→ **EXERCISE AIM**
Check each line of the entries below for the word "beside", and copy out the ones that have it.

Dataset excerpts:
■ ■ ■ ■

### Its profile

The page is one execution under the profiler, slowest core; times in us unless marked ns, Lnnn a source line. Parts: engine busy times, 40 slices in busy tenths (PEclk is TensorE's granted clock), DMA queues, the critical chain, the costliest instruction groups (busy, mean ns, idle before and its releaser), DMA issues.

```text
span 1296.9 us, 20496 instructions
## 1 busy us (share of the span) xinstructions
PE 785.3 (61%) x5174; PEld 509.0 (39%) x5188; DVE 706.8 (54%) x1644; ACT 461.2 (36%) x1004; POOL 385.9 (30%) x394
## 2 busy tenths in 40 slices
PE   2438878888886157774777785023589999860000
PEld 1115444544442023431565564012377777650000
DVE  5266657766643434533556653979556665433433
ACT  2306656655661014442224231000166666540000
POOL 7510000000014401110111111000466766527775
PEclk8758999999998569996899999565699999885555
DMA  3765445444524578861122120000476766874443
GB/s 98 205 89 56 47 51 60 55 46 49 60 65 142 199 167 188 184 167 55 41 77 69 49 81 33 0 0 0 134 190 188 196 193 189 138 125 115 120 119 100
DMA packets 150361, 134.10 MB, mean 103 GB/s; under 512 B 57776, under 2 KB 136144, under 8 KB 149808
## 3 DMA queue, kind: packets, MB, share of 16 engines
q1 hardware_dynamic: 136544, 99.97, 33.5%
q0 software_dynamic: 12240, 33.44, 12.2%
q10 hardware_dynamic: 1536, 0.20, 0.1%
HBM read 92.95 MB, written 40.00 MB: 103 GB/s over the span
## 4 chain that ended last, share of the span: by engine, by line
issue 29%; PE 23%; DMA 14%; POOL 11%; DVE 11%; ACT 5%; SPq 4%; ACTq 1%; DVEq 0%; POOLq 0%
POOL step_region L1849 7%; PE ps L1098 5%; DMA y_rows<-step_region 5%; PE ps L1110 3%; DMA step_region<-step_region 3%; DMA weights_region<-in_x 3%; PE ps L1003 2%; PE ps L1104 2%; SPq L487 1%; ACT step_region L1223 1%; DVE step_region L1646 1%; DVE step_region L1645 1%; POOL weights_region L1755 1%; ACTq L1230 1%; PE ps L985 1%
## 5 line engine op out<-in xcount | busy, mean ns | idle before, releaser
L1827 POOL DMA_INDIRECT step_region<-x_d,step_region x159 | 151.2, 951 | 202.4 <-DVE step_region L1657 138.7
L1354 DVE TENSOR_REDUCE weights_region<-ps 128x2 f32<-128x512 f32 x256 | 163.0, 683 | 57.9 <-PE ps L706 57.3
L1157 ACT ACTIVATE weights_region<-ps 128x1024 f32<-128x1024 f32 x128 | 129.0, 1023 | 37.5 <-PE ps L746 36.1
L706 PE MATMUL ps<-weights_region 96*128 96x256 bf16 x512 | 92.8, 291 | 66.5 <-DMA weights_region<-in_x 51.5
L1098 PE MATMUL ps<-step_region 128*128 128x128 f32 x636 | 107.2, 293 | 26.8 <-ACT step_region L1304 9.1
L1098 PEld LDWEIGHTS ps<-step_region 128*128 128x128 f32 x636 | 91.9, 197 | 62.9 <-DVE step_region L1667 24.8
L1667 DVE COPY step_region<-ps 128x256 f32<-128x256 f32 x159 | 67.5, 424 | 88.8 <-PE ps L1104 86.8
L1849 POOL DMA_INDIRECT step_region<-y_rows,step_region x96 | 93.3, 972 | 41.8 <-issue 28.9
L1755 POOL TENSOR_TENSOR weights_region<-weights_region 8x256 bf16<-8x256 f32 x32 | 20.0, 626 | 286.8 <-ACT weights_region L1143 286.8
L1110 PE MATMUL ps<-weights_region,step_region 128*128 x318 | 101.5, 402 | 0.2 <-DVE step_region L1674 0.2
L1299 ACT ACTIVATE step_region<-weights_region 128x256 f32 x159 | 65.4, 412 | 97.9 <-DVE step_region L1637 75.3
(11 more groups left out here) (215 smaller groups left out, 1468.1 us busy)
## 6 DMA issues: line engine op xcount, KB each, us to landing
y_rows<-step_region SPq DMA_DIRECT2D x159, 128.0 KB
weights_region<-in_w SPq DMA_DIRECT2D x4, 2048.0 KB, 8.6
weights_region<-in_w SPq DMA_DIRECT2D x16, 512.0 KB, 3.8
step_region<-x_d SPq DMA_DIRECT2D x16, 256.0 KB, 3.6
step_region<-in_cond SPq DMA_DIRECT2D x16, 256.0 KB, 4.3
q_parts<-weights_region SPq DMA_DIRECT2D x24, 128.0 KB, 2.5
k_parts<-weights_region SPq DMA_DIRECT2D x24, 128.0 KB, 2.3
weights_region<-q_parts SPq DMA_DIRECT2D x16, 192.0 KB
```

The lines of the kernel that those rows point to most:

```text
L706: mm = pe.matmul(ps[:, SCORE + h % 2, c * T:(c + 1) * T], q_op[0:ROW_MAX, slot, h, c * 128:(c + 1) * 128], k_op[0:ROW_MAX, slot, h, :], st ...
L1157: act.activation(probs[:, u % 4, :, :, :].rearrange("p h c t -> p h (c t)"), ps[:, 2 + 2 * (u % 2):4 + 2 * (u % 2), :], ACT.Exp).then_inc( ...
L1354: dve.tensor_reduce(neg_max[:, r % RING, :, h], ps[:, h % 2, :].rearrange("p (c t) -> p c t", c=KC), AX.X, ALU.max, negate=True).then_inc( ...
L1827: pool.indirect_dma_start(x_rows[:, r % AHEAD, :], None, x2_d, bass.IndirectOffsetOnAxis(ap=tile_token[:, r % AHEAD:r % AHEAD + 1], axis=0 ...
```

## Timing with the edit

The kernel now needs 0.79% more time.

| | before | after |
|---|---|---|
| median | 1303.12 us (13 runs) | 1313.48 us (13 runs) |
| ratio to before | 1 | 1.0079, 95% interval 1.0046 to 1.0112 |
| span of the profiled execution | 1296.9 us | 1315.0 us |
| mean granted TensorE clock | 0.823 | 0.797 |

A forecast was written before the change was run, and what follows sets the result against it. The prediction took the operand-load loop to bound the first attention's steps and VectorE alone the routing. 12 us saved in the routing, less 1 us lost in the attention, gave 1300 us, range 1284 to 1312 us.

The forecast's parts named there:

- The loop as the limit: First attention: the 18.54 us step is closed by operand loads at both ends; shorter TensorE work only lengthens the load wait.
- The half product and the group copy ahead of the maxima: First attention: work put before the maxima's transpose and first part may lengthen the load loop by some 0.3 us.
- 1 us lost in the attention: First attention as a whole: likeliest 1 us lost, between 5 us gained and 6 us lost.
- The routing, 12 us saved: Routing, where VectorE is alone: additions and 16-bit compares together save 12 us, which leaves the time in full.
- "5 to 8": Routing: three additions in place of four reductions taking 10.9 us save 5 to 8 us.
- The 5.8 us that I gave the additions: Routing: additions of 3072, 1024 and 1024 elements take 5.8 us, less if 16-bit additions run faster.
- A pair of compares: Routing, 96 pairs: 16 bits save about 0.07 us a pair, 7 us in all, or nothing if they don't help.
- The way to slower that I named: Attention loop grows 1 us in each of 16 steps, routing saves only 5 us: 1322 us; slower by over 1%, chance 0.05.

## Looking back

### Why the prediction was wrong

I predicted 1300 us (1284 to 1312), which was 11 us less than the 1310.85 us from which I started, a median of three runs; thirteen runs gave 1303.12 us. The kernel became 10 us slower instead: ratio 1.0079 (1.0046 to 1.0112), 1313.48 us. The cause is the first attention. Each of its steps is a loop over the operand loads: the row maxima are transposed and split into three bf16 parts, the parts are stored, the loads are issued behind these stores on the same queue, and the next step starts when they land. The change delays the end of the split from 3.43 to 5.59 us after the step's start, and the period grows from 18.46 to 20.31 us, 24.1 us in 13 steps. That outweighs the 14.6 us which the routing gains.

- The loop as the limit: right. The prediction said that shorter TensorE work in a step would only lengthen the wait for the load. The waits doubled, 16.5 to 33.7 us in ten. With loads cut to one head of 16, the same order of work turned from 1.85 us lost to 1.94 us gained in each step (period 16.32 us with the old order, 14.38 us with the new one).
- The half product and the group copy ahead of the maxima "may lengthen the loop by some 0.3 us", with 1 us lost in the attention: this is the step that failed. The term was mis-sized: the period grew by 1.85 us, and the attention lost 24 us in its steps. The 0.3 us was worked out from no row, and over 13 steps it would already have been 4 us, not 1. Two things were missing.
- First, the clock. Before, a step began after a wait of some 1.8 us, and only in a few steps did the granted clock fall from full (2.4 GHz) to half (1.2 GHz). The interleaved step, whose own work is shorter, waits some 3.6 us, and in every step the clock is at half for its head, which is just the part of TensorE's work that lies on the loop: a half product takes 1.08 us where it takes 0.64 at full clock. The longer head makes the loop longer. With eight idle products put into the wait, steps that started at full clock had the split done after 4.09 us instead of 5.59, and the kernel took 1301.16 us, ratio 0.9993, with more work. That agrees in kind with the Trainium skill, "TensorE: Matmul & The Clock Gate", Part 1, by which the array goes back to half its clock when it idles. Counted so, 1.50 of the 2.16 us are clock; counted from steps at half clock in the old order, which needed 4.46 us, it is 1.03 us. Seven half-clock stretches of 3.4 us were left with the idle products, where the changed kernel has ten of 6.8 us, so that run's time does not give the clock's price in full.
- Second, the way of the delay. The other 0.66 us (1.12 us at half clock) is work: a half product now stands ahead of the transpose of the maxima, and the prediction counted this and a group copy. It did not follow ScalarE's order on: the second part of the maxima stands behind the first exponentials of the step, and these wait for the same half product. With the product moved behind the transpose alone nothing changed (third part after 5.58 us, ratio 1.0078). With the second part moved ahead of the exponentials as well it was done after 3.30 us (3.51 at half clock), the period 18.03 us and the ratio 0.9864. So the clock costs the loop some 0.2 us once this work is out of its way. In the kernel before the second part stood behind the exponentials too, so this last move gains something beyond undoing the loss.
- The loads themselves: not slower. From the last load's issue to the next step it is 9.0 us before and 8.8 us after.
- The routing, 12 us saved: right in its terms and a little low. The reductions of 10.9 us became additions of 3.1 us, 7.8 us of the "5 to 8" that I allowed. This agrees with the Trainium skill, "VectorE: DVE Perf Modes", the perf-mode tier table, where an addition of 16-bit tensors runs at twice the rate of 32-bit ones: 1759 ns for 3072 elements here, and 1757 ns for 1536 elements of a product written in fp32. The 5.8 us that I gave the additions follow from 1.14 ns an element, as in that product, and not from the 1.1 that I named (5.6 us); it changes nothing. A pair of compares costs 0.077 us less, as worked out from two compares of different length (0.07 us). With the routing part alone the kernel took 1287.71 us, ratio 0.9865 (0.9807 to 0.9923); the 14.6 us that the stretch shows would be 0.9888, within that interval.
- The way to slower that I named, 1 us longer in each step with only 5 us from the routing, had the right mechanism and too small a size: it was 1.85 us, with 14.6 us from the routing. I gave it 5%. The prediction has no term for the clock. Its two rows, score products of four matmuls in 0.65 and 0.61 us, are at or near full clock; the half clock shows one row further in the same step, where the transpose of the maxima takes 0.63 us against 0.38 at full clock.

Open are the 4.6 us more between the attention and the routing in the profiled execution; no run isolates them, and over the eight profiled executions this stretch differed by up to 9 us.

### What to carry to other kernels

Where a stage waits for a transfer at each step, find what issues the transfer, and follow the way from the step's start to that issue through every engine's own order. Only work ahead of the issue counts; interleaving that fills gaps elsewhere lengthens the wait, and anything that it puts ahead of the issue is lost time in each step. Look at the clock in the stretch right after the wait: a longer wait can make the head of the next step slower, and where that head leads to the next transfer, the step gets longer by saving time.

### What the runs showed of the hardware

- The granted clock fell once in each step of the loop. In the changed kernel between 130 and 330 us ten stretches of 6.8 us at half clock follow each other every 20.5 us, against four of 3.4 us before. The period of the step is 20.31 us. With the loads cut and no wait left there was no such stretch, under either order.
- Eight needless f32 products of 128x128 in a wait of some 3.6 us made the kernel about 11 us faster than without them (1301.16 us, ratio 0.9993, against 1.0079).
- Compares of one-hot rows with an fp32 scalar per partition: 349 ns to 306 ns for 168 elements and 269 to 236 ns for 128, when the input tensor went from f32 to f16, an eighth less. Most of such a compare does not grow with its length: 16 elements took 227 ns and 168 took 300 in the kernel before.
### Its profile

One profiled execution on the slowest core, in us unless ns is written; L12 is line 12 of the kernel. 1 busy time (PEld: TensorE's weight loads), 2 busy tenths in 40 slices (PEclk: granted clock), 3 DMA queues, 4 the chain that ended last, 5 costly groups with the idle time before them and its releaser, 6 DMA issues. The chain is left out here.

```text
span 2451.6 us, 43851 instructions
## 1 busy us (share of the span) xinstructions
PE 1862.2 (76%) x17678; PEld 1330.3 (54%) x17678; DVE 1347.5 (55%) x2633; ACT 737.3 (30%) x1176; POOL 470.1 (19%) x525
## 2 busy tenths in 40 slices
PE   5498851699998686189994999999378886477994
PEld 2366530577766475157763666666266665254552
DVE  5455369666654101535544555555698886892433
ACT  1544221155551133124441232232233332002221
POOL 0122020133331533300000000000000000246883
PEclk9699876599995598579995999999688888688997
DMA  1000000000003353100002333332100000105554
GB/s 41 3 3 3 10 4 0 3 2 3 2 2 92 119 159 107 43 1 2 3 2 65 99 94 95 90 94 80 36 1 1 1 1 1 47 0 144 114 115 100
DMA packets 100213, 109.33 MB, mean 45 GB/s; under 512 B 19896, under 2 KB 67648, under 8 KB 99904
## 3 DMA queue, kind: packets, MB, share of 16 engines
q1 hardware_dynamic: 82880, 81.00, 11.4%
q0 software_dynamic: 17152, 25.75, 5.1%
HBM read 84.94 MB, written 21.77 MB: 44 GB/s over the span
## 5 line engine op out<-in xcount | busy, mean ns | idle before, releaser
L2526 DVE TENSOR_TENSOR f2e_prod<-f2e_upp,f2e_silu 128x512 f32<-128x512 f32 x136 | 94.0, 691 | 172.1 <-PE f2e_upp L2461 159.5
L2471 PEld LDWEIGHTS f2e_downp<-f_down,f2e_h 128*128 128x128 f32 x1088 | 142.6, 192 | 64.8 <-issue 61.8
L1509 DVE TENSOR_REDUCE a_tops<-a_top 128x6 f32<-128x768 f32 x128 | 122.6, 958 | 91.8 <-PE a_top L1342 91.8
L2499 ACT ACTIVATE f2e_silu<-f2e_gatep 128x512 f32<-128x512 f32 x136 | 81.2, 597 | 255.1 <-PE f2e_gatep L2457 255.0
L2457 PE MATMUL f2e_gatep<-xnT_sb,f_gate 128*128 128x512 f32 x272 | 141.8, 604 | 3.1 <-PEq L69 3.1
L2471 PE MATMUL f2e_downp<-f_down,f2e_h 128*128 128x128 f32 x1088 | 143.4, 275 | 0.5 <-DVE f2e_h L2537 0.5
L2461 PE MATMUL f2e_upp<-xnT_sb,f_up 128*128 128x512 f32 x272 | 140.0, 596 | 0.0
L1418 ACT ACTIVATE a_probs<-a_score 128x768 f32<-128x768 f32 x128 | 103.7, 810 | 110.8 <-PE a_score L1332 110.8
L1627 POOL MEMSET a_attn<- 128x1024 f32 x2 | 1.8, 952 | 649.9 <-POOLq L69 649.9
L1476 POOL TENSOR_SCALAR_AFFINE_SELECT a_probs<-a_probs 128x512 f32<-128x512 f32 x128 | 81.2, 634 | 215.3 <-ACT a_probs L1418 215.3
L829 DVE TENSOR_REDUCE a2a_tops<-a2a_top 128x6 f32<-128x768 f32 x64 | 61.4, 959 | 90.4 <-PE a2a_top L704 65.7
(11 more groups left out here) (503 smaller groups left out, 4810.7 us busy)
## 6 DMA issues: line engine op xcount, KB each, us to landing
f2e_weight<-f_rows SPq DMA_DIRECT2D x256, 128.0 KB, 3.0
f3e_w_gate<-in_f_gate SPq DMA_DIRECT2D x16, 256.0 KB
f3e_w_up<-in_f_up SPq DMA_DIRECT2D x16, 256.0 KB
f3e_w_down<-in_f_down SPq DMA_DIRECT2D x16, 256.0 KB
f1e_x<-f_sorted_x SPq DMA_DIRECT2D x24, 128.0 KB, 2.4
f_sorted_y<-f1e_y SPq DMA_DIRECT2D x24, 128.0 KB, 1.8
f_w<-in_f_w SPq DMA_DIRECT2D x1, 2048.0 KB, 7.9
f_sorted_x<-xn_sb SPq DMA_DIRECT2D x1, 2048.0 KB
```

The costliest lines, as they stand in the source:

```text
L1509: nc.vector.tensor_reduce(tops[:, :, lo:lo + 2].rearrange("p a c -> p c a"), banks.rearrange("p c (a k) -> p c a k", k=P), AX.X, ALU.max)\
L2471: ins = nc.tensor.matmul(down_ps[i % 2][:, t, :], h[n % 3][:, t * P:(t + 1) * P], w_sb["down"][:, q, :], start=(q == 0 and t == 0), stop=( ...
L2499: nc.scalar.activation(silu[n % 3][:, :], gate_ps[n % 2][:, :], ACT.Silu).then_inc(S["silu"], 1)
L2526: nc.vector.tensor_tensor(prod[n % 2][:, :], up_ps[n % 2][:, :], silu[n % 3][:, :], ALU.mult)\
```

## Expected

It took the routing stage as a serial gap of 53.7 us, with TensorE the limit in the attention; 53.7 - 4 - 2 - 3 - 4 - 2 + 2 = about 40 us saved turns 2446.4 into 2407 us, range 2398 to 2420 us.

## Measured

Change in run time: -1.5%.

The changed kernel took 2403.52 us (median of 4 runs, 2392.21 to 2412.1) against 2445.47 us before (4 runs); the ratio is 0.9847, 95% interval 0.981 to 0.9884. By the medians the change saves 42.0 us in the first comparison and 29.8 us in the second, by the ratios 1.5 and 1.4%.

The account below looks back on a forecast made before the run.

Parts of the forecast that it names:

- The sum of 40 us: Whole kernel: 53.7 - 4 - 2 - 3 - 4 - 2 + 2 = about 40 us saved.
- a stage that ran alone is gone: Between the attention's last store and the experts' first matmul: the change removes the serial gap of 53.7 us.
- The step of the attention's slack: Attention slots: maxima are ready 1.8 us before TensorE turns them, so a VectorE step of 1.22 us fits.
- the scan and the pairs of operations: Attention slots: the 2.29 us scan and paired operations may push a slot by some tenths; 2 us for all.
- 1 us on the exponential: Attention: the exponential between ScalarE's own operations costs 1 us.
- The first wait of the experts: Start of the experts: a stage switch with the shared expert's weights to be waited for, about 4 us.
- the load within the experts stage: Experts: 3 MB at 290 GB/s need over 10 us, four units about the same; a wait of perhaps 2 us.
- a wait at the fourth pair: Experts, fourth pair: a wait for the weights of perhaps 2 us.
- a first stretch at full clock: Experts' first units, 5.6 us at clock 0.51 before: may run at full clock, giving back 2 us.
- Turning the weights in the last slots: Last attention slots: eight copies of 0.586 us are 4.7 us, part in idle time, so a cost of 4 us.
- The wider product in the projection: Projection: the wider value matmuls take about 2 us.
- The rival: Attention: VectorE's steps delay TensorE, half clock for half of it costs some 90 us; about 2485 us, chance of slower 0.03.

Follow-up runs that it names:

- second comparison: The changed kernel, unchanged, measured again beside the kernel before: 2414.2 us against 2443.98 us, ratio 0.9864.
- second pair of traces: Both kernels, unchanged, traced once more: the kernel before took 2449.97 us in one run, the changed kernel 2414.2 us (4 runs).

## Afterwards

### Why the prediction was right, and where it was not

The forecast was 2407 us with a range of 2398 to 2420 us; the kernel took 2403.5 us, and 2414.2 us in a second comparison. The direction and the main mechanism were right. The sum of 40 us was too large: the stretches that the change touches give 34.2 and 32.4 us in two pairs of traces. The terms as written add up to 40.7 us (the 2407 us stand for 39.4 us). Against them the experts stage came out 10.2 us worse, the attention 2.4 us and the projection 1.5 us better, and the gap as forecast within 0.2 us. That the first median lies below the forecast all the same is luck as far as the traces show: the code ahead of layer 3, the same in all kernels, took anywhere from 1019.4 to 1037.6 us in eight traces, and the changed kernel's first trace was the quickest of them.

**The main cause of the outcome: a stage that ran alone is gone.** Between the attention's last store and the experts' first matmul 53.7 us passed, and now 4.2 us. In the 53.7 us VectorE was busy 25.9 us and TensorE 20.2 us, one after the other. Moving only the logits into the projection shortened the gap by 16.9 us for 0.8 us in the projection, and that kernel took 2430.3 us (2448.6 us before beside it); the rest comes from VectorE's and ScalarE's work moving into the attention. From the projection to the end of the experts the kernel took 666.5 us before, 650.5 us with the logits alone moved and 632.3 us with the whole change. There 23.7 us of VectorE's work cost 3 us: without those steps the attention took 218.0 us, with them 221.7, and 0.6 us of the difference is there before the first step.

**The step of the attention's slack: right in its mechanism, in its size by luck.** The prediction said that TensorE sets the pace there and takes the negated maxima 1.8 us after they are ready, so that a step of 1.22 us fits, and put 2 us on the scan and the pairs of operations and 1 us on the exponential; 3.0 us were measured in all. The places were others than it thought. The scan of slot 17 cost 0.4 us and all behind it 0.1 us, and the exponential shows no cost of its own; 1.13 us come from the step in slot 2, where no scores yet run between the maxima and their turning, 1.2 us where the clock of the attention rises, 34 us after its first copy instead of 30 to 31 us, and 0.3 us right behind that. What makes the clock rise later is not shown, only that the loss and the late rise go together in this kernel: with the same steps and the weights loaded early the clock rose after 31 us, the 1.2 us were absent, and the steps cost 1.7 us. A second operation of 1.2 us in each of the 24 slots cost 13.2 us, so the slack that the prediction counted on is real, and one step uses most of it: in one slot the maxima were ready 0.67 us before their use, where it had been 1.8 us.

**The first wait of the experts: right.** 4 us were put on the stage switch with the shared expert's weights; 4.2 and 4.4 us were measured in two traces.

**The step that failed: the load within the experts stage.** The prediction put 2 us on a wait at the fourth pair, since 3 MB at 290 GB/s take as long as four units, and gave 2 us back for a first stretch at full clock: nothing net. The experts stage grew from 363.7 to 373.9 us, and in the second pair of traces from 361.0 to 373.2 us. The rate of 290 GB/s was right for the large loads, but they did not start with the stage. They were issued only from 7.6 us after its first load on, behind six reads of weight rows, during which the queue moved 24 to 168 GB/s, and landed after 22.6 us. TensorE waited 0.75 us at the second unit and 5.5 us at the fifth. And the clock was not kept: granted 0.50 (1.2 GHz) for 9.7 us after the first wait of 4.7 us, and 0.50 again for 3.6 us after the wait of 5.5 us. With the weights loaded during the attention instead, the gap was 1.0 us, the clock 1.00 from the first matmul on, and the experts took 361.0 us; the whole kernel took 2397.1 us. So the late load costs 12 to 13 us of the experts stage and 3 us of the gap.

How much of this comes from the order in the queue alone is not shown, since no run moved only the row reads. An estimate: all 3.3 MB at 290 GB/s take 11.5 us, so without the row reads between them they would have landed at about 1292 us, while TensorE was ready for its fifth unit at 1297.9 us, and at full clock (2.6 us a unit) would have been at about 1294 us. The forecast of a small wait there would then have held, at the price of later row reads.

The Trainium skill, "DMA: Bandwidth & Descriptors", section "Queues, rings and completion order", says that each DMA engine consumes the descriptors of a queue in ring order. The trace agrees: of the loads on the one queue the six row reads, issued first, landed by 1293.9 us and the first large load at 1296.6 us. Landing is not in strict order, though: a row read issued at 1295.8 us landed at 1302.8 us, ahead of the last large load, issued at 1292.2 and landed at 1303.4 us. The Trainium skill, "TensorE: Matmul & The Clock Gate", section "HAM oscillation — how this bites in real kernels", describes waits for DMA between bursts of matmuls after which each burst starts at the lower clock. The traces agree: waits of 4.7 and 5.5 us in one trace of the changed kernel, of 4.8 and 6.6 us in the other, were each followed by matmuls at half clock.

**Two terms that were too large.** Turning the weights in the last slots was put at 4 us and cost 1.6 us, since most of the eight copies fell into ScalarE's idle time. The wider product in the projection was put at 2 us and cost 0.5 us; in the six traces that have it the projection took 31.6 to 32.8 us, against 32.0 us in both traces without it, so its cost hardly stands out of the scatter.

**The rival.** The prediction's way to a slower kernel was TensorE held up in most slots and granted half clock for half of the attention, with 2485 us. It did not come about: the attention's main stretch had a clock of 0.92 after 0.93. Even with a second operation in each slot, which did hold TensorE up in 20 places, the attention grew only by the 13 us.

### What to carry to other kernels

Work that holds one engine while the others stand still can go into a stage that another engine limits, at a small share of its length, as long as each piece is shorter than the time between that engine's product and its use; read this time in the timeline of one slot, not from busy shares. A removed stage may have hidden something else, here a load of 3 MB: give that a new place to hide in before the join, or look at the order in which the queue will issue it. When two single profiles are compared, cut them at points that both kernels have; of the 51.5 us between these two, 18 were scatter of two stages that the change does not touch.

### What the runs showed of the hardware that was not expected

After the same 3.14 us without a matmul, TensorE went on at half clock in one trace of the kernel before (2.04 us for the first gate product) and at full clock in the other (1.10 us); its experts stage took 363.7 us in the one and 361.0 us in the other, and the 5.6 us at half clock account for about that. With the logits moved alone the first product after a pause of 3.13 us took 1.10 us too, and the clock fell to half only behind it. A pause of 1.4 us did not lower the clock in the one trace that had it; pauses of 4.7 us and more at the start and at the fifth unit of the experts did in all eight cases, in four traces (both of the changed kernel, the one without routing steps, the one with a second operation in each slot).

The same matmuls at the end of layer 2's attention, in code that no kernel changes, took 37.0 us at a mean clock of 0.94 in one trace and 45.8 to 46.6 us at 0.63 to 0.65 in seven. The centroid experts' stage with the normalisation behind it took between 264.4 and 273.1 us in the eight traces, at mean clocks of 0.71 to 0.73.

■ ■ ■ ■

→ **ANSWER TO THE PROBLEM**
- second comparison: The changed kernel, unchanged, measured again beside the kernel before: 2414.2 us against 2443.98 us, ratio 0.9864.
**The main cause of the outcome: a stage that ran alone is gone.** Between the attention's last store and the experts' first matmul 53.7 us passed, and now 4.2 us. In the 53.7 us VectorE was busy 25.9 us and TensorE 20.2 us, one after the other. Moving only the logits into the projection shortened the gap by 16.9 us for 0.8 us in the projection, and that kernel took 2430.3 us (2448.6 us before beside it); the rest comes from VectorE's and ScalarE's work moving into the attention. From the projection to the end of the experts the kernel took 666.5 us before, 650.5 us with the logits alone moved and 632.3 us with the whole change. There 23.7 us of VectorE's work cost 3 us: without those steps the attention took 218.0 us, with them 221.7, and 0.6 us of the difference is there before the first step.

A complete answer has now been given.